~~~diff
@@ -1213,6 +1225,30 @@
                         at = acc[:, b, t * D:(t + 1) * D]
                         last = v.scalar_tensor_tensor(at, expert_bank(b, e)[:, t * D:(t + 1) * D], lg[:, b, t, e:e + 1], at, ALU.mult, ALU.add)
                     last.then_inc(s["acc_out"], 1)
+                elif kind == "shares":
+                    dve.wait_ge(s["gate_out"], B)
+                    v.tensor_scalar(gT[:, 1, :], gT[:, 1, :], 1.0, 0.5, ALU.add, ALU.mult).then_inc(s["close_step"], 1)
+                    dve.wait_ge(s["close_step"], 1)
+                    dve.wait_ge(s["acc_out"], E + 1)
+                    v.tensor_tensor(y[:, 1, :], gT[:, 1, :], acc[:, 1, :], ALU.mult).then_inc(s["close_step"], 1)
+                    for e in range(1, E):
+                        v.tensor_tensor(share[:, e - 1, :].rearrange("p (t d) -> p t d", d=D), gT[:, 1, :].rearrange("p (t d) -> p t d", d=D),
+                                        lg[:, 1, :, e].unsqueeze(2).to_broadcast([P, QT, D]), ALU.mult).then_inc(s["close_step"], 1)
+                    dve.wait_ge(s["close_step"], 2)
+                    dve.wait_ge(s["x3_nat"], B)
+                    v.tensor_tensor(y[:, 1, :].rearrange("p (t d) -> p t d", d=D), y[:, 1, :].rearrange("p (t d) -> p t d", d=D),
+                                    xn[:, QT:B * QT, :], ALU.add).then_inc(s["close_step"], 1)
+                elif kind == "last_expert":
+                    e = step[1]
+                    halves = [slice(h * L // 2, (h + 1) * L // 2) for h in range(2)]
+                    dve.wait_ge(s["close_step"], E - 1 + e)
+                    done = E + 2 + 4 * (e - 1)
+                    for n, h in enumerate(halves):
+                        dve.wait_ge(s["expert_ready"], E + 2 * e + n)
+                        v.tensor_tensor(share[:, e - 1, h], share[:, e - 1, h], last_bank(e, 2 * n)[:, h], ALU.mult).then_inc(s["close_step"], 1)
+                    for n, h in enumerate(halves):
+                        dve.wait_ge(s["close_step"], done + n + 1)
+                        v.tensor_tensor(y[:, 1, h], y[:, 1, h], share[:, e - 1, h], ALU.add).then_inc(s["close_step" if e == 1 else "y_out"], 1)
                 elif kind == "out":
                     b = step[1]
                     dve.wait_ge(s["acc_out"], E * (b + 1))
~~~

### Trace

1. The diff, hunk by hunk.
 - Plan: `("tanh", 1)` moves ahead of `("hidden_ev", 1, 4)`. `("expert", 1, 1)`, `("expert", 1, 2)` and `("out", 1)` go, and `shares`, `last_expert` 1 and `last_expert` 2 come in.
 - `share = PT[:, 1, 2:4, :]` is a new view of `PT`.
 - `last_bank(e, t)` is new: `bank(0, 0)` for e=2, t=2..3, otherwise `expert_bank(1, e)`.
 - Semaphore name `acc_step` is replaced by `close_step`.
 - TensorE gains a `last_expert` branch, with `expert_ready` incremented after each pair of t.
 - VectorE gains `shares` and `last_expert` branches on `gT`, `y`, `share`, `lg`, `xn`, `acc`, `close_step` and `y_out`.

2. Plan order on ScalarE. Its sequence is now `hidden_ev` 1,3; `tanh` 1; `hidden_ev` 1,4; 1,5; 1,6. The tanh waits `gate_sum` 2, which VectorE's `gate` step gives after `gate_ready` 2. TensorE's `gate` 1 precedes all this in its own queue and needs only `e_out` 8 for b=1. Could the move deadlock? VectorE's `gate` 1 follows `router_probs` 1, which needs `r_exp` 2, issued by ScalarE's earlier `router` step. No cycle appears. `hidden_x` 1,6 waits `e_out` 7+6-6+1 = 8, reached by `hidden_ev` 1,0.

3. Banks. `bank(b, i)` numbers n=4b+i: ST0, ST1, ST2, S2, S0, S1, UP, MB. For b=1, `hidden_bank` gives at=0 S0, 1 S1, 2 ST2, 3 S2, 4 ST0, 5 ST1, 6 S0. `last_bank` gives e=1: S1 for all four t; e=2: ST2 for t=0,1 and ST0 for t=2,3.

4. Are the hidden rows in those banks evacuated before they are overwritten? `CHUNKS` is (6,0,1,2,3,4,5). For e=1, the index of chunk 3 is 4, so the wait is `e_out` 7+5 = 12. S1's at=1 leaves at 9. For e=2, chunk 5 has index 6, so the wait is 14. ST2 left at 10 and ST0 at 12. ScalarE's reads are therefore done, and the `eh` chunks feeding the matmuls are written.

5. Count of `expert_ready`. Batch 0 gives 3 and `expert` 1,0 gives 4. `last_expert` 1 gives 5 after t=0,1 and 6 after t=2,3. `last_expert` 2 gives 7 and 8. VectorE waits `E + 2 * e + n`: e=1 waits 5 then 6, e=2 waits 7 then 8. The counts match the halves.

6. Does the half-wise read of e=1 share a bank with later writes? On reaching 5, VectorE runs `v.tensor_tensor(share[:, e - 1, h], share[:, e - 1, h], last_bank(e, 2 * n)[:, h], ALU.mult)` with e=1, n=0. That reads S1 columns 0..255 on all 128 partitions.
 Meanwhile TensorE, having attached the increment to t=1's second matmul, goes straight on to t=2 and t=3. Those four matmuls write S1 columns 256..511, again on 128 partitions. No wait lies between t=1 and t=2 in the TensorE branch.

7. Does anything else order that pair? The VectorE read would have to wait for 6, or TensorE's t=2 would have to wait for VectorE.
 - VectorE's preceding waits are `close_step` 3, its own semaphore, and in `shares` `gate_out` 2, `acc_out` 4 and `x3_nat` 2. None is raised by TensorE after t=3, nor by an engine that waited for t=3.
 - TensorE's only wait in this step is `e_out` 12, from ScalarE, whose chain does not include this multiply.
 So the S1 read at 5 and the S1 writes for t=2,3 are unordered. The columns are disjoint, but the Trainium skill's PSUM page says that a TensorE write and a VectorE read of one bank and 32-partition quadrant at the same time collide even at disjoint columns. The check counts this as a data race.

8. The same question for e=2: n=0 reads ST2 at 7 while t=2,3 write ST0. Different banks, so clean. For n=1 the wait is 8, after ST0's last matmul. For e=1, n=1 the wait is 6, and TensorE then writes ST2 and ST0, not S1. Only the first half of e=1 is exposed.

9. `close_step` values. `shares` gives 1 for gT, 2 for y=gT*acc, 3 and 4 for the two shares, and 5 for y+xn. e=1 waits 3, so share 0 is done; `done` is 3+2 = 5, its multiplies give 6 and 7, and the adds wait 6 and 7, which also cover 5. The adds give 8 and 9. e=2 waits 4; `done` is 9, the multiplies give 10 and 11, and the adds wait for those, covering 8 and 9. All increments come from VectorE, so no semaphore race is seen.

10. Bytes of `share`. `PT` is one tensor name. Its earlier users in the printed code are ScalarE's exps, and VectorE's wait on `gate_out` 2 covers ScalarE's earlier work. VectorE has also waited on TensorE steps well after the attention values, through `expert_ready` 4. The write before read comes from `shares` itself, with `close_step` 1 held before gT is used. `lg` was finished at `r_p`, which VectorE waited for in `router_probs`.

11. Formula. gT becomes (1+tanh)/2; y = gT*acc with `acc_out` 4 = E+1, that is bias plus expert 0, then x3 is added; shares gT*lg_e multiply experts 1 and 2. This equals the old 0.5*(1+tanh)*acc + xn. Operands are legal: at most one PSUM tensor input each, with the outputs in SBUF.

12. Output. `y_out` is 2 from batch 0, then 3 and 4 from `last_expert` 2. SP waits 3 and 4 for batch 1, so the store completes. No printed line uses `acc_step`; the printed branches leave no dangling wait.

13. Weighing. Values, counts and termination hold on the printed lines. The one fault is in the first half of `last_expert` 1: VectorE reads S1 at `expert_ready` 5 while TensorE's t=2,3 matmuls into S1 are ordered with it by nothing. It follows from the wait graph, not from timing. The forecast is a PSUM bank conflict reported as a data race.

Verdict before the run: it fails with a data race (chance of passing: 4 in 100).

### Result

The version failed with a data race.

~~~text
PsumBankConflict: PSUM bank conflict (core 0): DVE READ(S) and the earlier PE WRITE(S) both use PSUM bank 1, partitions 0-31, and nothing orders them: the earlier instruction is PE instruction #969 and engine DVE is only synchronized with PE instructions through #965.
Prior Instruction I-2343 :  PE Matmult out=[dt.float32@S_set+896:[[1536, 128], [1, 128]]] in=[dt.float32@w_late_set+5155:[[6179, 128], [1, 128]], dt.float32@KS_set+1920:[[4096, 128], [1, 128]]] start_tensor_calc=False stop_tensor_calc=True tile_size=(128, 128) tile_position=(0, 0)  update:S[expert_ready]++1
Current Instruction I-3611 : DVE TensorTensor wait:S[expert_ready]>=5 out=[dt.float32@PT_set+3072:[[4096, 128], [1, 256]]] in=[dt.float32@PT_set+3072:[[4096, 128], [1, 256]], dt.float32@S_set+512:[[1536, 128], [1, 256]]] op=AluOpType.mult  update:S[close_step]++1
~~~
◇ ◇ ◇ ◇ ◇
§ **Requirement**: What you return should consist solely of the lines from the one containing "Prior Instruction I-2343" through the end of the entries above, reproduced exactly.

§ **Written answer**:
Prior Instruction I-2343 :  PE Matmult out=[dt.float32@S_set+896:[[1536, 128], [1, 128]]] in=[dt.float32@w_late_set+5155:[[6179, 128], [1, 128]], dt.float32@KS_set+1920:[[4096, 128], [1, 128]]] start_tensor_calc=False stop_tensor_calc=True tile_size=(128, 128) tile_position=(0, 0)  update:S[expert_ready]++1
Current Instruction I-3611 : DVE TensorTensor wait:S[expert_ready]>=5 out=[dt.float32@PT_set+3072:[[4096, 128], [1, 256]]] in=[dt.float32@PT_set+3072:[[4096, 128], [1, 256]], dt.float32@S_set+512:[[1536, 128], [1, 256]]] op=AluOpType.mult  update:S[close_step]++1
~~~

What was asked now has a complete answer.